__Work to complete__.
Reproduce, exactly and in full, only the lines below from the one containing "## Change 1, to the kernel above" through the one containing "4. Does the".

*** Data listing ***

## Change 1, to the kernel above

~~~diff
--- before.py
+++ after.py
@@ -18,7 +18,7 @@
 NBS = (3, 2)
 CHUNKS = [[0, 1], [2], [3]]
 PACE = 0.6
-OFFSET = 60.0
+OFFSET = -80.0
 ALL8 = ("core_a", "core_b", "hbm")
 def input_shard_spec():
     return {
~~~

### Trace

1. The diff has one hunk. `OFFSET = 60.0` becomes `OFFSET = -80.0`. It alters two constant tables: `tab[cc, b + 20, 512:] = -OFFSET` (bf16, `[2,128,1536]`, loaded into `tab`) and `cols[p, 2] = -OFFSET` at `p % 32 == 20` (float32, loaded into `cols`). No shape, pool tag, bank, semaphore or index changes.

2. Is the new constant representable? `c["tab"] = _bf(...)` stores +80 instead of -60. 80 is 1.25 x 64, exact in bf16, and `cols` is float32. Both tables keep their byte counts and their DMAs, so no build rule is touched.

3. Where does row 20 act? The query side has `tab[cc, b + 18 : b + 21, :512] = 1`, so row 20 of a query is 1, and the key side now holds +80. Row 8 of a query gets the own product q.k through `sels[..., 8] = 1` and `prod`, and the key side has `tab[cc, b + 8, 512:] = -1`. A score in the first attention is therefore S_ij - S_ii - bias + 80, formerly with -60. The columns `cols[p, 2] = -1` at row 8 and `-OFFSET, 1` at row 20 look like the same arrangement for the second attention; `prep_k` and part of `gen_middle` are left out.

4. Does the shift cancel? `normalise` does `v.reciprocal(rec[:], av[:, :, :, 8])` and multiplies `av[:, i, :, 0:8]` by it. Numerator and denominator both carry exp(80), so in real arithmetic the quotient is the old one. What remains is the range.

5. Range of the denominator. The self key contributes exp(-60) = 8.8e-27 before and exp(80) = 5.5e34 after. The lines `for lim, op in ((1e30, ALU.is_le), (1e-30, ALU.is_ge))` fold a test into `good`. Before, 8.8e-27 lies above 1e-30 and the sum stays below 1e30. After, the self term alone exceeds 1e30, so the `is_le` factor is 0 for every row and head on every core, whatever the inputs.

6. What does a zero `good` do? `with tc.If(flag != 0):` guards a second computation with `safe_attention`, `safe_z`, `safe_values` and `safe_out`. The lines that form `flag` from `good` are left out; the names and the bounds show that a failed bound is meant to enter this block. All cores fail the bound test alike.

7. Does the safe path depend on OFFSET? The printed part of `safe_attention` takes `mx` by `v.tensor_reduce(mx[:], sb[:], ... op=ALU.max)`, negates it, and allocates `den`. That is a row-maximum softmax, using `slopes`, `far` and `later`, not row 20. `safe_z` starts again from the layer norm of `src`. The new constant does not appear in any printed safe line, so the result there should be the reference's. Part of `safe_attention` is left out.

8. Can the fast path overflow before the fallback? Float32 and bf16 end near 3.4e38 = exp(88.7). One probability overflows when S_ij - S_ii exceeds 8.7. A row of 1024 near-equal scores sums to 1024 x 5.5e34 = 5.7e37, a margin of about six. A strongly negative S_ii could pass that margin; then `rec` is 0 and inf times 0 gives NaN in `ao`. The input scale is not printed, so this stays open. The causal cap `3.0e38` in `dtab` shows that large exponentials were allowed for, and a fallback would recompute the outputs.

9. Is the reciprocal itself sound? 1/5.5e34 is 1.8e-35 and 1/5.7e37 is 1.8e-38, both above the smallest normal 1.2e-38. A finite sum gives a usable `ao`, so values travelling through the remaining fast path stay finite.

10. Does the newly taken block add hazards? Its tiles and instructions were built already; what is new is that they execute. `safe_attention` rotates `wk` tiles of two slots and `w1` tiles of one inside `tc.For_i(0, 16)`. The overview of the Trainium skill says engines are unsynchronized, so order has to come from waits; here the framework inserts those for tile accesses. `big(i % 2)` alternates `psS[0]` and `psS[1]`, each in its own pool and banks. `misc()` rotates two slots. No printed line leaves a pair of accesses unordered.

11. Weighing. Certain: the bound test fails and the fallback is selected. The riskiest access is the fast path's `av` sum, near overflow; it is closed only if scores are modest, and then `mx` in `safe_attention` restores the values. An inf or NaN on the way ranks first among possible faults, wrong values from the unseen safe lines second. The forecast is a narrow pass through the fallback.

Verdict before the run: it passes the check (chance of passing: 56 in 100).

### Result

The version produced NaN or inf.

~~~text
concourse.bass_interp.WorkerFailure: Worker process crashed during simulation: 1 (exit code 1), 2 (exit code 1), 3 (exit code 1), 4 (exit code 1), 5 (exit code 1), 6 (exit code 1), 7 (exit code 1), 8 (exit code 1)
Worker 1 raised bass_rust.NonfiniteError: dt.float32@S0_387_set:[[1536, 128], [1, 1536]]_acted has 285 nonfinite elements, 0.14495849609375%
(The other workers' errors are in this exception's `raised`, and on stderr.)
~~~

***
*** Data listing ***

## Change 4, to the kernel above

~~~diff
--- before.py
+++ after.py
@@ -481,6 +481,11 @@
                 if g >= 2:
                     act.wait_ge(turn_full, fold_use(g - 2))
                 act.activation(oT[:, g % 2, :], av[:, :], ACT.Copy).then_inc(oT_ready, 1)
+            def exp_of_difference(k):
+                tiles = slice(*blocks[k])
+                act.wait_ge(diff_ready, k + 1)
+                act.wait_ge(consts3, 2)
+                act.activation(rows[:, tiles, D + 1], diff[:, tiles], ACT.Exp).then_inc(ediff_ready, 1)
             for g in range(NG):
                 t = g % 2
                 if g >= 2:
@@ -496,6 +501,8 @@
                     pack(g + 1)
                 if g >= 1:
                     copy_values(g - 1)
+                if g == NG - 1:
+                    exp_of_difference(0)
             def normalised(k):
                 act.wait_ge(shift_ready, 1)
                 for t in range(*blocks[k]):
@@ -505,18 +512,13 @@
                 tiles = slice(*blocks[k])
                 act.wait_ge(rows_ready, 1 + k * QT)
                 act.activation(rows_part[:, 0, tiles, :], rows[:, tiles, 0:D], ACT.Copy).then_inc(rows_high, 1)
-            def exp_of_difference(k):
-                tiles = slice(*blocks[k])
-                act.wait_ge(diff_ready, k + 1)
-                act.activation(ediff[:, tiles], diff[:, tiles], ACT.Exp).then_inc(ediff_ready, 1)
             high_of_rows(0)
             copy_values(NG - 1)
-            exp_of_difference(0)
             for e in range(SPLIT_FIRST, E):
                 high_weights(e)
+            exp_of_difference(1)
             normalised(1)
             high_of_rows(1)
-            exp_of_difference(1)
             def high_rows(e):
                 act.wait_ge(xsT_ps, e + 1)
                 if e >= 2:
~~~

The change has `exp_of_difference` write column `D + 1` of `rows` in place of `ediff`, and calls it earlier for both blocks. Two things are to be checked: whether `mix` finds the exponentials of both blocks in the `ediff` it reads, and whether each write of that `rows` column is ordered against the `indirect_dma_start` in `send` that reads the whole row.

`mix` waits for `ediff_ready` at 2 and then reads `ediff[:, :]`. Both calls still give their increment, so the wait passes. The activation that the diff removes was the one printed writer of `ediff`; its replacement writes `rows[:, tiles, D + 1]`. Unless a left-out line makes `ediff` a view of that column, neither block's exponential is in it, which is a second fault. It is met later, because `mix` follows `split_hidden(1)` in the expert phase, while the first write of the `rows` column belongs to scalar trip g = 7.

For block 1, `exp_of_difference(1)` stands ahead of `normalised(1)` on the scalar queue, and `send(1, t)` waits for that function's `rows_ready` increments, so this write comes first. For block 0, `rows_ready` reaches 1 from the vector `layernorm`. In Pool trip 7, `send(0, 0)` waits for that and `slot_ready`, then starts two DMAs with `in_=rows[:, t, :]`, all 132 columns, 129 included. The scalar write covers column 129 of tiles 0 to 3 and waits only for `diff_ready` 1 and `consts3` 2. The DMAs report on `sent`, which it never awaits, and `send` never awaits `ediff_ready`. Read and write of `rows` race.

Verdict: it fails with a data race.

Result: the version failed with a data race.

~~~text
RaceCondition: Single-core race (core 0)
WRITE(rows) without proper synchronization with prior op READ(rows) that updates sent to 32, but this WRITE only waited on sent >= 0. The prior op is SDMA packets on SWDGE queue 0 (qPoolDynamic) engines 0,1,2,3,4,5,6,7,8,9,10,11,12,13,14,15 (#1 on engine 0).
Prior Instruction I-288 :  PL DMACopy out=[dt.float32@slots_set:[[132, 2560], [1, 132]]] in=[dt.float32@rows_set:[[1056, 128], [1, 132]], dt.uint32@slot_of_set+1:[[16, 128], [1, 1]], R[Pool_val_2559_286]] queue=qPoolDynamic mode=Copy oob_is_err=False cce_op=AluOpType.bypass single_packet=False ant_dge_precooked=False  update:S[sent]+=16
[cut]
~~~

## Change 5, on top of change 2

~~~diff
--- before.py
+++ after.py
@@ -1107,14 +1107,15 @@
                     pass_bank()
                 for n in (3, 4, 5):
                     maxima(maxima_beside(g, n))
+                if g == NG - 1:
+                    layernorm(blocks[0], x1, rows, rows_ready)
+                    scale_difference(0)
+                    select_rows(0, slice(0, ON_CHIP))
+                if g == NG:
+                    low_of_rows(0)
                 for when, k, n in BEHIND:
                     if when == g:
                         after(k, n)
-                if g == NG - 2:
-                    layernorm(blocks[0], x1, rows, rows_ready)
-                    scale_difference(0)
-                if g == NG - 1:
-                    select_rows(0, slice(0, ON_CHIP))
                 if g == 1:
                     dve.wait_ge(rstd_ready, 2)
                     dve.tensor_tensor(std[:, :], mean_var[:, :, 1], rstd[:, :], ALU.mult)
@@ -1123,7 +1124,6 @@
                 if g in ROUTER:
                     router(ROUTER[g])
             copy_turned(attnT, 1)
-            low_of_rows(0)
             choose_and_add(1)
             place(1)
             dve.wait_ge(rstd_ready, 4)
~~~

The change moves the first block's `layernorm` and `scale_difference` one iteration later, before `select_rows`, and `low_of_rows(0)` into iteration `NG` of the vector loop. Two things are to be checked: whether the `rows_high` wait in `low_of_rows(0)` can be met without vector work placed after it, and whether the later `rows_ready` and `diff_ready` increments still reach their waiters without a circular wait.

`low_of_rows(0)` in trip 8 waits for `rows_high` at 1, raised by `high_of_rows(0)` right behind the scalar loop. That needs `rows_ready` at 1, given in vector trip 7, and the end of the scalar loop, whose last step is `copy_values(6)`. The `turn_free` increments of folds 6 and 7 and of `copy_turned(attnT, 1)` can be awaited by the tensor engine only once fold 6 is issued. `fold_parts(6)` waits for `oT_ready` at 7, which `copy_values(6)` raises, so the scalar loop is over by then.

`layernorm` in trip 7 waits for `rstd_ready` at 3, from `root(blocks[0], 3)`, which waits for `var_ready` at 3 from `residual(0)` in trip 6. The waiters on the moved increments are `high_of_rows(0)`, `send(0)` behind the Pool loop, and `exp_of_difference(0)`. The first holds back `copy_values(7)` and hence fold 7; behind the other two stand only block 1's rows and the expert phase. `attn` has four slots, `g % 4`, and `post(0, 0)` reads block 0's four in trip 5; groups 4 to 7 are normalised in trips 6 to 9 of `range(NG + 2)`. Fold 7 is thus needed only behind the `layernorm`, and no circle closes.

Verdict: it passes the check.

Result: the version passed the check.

***
*** Data listing ***

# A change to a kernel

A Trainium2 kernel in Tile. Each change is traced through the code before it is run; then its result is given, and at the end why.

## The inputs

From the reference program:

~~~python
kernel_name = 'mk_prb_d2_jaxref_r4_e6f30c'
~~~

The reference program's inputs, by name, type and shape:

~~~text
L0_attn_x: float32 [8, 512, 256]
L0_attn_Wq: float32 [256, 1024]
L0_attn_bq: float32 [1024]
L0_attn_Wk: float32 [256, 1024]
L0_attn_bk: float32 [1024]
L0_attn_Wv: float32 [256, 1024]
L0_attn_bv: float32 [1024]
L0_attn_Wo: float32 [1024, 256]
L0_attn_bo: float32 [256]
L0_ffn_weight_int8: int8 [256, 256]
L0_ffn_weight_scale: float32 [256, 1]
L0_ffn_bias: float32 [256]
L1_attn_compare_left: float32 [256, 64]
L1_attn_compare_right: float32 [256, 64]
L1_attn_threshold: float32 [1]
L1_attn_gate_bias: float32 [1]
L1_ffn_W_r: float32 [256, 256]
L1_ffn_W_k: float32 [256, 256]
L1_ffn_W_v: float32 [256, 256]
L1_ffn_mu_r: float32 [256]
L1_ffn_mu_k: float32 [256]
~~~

***

__Output below__.
## Change 1, to the kernel above

~~~diff
--- before.py
+++ after.py
@@ -18,7 +18,7 @@
 NBS = (3, 2)
 CHUNKS = [[0, 1], [2], [3]]
 PACE = 0.6
-OFFSET = 60.0
+OFFSET = -80.0
 ALL8 = ("core_a", "core_b", "hbm")
 def input_shard_spec():
     return {
~~~

### Trace

1. The diff has one hunk. `OFFSET = 60.0` becomes `OFFSET = -80.0`. It alters two constant tables: `tab[cc, b + 20, 512:] = -OFFSET` (bf16, `[2,128,1536]`, loaded into `tab`) and `cols[p, 2] = -OFFSET` at `p % 32 == 20` (float32, loaded into `cols`). No shape, pool tag, bank, semaphore or index changes.

2. Is the new constant representable? `c["tab"] = _bf(...)` stores +80 instead of -60. 80 is 1.25 x 64, exact in bf16, and `cols` is float32. Both tables keep their byte counts and their DMAs, so no build rule is touched.

3. Where does row 20 act? The query side has `tab[cc, b + 18 : b + 21, :512] = 1`, so row 20 of a query is 1, and the key side now holds +80. Row 8 of a query gets the own product q.k through `sels[..., 8] = 1` and `prod`, and the key side has `tab[cc, b + 8, 512:] = -1`. A score in the first attention is therefore S_ij - S_ii - bias + 80, formerly with -60. The columns `cols[p, 2] = -1` at row 8 and `-OFFSET, 1` at row 20 look like the same arrangement for the second attention; `prep_k` and part of `gen_middle` are left out.

4. Does the shift cancel? `normalise` does `v.reciprocal(rec[:], av[:, :, :, 8])` and multiplies `av[:, i, :, 0:8]` by it. Numerator and denominator both carry exp(80), so in real arithmetic the quotient is the old one. What remains is the range.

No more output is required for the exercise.